Werden nicht auch die Augen belastet?
Ja, durch Spiegeln und Blenden. Das geht dann zwar nicht so sehr auf die Augen, aber wieder auf den Rücken und Nacken, wenn man versucht das Gerät zu beschatten. Bei Nutzung in sehr hellen Umgebungen oder im Wechsel draußen und drinnen sollten Geräte mit sehr hoher Kontrastschärfe verwendet werden. Es gibt übrigens auch Folien, die man einfach aufkleben kann und die Spiegelungen und Blendungen verringern.
Plant die BAuA noch weitere Forschungen zu dem Thema?

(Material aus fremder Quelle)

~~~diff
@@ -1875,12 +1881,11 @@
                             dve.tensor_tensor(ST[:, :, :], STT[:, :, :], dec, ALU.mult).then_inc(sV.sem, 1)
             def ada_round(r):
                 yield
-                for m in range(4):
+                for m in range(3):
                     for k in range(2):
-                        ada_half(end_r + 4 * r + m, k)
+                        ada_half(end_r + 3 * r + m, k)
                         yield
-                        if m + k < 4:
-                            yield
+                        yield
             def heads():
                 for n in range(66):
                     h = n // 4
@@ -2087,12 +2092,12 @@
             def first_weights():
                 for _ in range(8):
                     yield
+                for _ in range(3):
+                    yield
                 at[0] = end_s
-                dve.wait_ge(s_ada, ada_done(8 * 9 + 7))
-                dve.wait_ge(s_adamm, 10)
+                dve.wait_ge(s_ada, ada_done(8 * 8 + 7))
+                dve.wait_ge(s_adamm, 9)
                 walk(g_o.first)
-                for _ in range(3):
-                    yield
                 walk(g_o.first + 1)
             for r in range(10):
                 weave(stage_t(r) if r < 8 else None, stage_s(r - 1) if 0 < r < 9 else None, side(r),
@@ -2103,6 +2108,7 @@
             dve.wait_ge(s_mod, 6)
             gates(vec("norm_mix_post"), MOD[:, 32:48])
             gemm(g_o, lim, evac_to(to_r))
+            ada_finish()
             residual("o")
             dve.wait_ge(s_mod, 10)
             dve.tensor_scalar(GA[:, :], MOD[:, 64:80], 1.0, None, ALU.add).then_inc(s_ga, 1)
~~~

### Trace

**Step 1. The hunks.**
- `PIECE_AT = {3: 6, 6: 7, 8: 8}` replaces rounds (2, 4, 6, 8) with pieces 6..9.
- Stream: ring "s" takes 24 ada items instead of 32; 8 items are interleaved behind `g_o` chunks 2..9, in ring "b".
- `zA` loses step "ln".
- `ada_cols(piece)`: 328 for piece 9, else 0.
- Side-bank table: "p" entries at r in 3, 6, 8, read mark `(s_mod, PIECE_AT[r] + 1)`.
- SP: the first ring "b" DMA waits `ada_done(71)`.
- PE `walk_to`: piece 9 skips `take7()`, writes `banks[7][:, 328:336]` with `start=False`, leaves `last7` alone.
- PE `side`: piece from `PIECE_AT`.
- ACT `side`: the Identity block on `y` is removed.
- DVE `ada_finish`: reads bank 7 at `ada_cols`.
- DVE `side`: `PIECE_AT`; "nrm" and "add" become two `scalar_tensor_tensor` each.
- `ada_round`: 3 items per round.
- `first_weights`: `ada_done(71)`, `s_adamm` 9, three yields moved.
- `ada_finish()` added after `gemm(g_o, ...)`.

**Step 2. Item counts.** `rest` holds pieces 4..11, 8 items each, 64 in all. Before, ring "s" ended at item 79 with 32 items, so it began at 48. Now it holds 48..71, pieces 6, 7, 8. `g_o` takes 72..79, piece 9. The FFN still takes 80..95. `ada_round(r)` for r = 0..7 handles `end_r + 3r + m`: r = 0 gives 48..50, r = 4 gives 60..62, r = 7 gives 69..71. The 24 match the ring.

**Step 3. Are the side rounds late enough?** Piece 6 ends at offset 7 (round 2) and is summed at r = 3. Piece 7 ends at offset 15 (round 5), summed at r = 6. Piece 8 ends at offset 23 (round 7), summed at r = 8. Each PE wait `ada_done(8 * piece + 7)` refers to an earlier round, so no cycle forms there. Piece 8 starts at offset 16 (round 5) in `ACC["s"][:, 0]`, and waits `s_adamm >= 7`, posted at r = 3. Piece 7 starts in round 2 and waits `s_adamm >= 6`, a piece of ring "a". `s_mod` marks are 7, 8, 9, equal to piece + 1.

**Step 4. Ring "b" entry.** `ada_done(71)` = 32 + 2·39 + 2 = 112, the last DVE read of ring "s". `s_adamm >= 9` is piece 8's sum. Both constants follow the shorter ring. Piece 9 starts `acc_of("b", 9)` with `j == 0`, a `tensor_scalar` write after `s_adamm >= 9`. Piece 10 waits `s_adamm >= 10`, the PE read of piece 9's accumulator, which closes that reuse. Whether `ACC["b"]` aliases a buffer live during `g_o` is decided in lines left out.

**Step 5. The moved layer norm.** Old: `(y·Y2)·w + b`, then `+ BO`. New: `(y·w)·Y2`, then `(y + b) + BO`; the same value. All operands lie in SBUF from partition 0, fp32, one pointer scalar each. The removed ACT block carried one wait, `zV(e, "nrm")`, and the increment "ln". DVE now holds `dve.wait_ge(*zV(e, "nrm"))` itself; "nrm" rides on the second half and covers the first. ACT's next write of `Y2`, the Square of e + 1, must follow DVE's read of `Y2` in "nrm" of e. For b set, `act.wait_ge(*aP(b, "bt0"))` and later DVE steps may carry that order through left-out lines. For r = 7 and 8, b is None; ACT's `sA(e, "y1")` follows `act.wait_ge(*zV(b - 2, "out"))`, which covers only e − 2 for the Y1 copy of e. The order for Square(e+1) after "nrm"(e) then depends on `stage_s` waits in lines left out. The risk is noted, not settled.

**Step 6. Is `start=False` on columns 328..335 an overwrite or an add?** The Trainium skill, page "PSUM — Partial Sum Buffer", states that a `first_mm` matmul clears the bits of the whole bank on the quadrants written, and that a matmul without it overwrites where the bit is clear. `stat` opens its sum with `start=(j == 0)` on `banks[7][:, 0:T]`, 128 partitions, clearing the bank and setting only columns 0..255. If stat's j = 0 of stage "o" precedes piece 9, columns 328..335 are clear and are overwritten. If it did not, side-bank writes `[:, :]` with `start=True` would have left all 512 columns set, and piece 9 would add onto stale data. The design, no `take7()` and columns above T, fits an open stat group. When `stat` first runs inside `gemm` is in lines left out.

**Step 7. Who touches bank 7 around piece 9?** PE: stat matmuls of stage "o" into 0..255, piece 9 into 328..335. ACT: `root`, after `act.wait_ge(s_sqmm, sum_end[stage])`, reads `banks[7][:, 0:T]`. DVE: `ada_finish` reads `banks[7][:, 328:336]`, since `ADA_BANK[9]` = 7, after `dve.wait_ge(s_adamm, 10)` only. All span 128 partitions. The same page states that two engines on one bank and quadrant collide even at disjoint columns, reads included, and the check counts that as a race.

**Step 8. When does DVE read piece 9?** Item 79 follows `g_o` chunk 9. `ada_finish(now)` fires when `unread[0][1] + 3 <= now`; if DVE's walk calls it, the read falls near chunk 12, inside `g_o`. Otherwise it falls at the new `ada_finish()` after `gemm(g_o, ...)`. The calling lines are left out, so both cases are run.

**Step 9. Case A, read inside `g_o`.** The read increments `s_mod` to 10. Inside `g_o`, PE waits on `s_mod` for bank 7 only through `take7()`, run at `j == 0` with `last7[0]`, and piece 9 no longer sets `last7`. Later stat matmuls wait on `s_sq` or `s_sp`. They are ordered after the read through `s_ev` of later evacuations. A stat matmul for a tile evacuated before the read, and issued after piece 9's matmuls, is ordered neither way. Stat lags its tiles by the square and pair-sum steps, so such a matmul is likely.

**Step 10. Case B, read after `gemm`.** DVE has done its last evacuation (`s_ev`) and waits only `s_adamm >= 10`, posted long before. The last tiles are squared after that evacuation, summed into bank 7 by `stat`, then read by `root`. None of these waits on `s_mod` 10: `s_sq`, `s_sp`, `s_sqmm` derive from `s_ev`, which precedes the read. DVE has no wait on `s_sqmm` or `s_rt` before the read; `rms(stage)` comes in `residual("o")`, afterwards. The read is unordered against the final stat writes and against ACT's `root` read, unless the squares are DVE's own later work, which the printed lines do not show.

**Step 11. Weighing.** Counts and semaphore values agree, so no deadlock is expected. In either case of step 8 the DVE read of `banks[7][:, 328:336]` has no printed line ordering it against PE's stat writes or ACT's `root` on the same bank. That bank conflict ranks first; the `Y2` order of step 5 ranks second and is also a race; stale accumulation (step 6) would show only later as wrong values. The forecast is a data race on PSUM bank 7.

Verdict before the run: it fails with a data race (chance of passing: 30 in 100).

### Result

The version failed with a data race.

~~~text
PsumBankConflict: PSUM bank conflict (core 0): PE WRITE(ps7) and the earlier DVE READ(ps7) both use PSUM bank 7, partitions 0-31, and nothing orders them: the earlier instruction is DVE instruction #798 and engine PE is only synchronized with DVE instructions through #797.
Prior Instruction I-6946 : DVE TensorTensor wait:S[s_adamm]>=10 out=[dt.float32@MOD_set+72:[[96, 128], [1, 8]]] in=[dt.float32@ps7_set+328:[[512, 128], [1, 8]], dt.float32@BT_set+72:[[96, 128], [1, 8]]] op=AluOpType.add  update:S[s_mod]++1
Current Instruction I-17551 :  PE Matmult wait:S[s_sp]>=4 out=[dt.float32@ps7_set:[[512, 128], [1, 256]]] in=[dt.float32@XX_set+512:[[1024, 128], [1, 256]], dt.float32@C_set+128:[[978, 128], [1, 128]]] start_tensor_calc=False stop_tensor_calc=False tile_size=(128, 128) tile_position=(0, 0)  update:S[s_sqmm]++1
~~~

Die Bundesanstalt greift die Frage neuer digitaler Technologien grundsätzlich auf. Wir setzen uns damit systematisch auseinander und werden neu aufkommende Chancen und Risiken in den Blick nehmen, denn in der neuen Arbeitsstättenverordnung sind ja jetzt auch die mobilen Geräte berücksichtigt.
Praxis-Tipps
- Smartphones und Tablets nicht zu lange benutzen.
- Dabei die Haltung möglichst variieren.
- Bei der Eingabe von längeren Texten externe Eingabemittel, wie Bluetooth-Tastaturen, verwenden.
- Bei Nutzung in hellen Umgebungen oder bei häufigem Wechsel von drinnen nach draußen Geräte mit hoher Kontrastschärfe verwenden.
- Gegen Spiegeln und Blenden können entsprechende Folien helfen.
- Die Nutzer in die Entscheidung für bestimmte Geräte einbeziehen und sie diese unter Umständen testen lassen.
- Gefährdungsbeurteilung vor Aufnahme der Tätigkeit aktualisieren beziehungsweise durchführen.